Granite is Now Offering a High Yield of 5.14%
One powerful method of generating high rates of return on invested capital is by investing in dividend growth companies with rock-solid businesses. Why, you may ask? Well, for one, there is never a need to sell any shares, and income will be received regardless. Also, a growing dividend supports the odds of a higher stock price, gradually adding to overall returns. Dividend-paying companies also tend to be more financially strict than non-dividend-payers.
One such investment that should be highly considered is Granite Real Estate Investment Trust (NYSE:GRP), a real estate business focused on industrial units. The company may not be well known since its market cap is “only” $1.91 billion, but there are plenty of reasons to care.
Granite has a presence in many countries, including the U.S., Canada, United States, Spain, the U.K., and Germany. Some of its more notable tenants are Cardinal Health Inc (NYSE:CAH), Magna International Inc. (NYSE:MGA), Daimler AG (OTCMKTS:DDAIF) and Siemens AG (ETR:SIE), just to name a few. Having tenants with strong businesses has helped Granite greatly, since it means the contracts are for the long term, with an average length greater than six years. This keeps revenue steady and makes the future outlook easier to determine. (Source: “Tenants,” Granite Real Estate Investment Trust, last accessed August 2, 2017.)
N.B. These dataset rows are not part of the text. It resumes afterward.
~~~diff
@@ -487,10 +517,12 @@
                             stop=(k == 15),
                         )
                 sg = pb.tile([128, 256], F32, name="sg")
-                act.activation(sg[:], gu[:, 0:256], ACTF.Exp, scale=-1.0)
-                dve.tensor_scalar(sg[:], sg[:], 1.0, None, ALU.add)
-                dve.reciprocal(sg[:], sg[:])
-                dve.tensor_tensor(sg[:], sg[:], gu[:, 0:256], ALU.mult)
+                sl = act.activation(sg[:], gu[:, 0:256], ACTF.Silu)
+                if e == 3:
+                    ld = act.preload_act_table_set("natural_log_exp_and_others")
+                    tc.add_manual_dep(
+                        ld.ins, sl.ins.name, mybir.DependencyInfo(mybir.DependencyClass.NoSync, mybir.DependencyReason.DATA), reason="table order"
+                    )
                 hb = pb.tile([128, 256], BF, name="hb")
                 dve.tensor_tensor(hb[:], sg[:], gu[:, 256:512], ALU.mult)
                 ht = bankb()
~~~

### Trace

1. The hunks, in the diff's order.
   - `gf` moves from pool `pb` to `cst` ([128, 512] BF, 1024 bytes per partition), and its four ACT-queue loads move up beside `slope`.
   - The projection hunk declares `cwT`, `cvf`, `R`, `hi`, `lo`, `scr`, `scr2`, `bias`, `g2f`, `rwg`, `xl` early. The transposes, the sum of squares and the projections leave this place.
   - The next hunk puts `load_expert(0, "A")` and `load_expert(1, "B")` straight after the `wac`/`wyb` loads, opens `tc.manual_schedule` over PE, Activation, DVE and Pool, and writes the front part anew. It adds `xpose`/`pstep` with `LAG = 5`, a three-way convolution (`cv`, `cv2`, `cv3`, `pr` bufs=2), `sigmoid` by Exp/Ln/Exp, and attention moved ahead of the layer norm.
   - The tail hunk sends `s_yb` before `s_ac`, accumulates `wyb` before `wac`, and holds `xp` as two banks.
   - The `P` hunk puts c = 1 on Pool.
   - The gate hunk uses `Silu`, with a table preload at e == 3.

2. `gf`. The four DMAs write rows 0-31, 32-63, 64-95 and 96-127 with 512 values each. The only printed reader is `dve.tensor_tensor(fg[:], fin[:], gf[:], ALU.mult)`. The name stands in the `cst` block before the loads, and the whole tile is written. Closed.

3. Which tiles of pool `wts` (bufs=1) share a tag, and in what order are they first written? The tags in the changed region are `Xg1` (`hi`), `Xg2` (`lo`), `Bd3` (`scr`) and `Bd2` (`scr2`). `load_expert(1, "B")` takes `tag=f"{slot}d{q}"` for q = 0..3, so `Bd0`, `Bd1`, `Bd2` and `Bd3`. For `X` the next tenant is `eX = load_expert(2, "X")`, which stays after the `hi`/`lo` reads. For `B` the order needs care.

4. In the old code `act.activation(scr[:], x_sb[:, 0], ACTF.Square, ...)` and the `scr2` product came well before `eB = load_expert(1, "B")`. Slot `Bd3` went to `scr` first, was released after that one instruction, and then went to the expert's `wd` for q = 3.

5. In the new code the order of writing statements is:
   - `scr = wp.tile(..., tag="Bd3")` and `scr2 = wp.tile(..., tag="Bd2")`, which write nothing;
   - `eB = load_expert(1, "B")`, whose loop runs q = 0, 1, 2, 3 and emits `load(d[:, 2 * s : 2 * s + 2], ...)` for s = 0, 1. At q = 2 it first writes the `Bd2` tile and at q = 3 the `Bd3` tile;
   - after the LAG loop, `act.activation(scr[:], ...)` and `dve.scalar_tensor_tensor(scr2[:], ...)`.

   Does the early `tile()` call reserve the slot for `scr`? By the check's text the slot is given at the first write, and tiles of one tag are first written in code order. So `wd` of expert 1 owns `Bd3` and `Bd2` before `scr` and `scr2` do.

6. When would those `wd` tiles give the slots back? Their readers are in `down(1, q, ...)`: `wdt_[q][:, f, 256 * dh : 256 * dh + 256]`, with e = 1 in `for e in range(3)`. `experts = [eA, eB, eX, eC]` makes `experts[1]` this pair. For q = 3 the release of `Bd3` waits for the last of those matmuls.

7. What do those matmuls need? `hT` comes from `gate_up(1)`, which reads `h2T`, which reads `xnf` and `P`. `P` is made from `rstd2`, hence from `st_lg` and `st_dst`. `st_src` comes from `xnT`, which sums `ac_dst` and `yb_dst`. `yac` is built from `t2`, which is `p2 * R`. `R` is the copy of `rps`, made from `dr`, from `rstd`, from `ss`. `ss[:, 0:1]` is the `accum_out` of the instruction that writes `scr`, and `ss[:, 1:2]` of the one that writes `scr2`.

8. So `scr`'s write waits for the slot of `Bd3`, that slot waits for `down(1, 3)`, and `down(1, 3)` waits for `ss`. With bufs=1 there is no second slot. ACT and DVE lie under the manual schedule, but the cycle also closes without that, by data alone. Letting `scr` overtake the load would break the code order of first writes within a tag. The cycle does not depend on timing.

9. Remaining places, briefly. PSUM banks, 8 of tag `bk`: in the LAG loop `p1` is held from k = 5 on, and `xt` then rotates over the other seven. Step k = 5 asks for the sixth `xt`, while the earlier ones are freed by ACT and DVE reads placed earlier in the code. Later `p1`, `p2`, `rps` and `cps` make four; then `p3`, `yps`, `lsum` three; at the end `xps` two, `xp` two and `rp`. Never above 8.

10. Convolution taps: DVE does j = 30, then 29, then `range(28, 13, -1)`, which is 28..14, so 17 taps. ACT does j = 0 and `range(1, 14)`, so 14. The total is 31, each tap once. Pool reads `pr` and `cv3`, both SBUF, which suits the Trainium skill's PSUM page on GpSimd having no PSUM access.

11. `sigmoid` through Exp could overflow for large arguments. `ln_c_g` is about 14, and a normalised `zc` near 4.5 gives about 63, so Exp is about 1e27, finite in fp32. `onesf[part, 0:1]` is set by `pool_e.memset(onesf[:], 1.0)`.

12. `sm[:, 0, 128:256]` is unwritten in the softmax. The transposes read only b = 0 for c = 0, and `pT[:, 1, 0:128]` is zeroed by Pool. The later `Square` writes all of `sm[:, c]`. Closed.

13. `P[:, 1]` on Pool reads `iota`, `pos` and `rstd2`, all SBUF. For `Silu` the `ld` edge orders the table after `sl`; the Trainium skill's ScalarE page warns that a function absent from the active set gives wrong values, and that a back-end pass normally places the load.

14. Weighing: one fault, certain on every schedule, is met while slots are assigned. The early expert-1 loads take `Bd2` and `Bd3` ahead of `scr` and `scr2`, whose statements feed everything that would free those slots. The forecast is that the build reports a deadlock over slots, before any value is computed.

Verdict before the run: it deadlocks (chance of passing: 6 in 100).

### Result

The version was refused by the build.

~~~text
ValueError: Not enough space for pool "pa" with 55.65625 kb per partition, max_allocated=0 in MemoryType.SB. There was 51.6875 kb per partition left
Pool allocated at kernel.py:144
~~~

The industry’s high barrier of entry protects Granite’s revenue as well. In the unlikely event that a real estate investor or new company wants some of Granite’s market share, they will first need a large amount of cash to purchase their initial industrial properties. Then there are the additional charges, such as legal fees and traveling costs, which can add up quickly. There is also the matter of the required business expertise, since every country has different rules and guidelines regarding real estate.
Also Read:
10 Best Real Estate Stocks to Own in 2017
REIT ETF List: Earn Regular Income from These Real Estate ETFs
Another reason to consider Granite is the diversification that has been taking place over the last few years. In 2011, the company owned a total of 105 properties, consisting of 90 multi-purpose facilities and 15 special purpose ones. Magna was the largest tenant at the time, accounting for 97% of the total annual lease payments. But today is a much different story, with Granite’s 92 total properties made up of 62 multi-purpose, 18 modern logistics warehouses, and 12 special purpose properties. As for Magna, it now accounts for 76% of total revenue, an amount that management hopes to further decrease. (Source: “Investor Presentation,” Granite Real Estate Investment Trust, May 31, 2017.)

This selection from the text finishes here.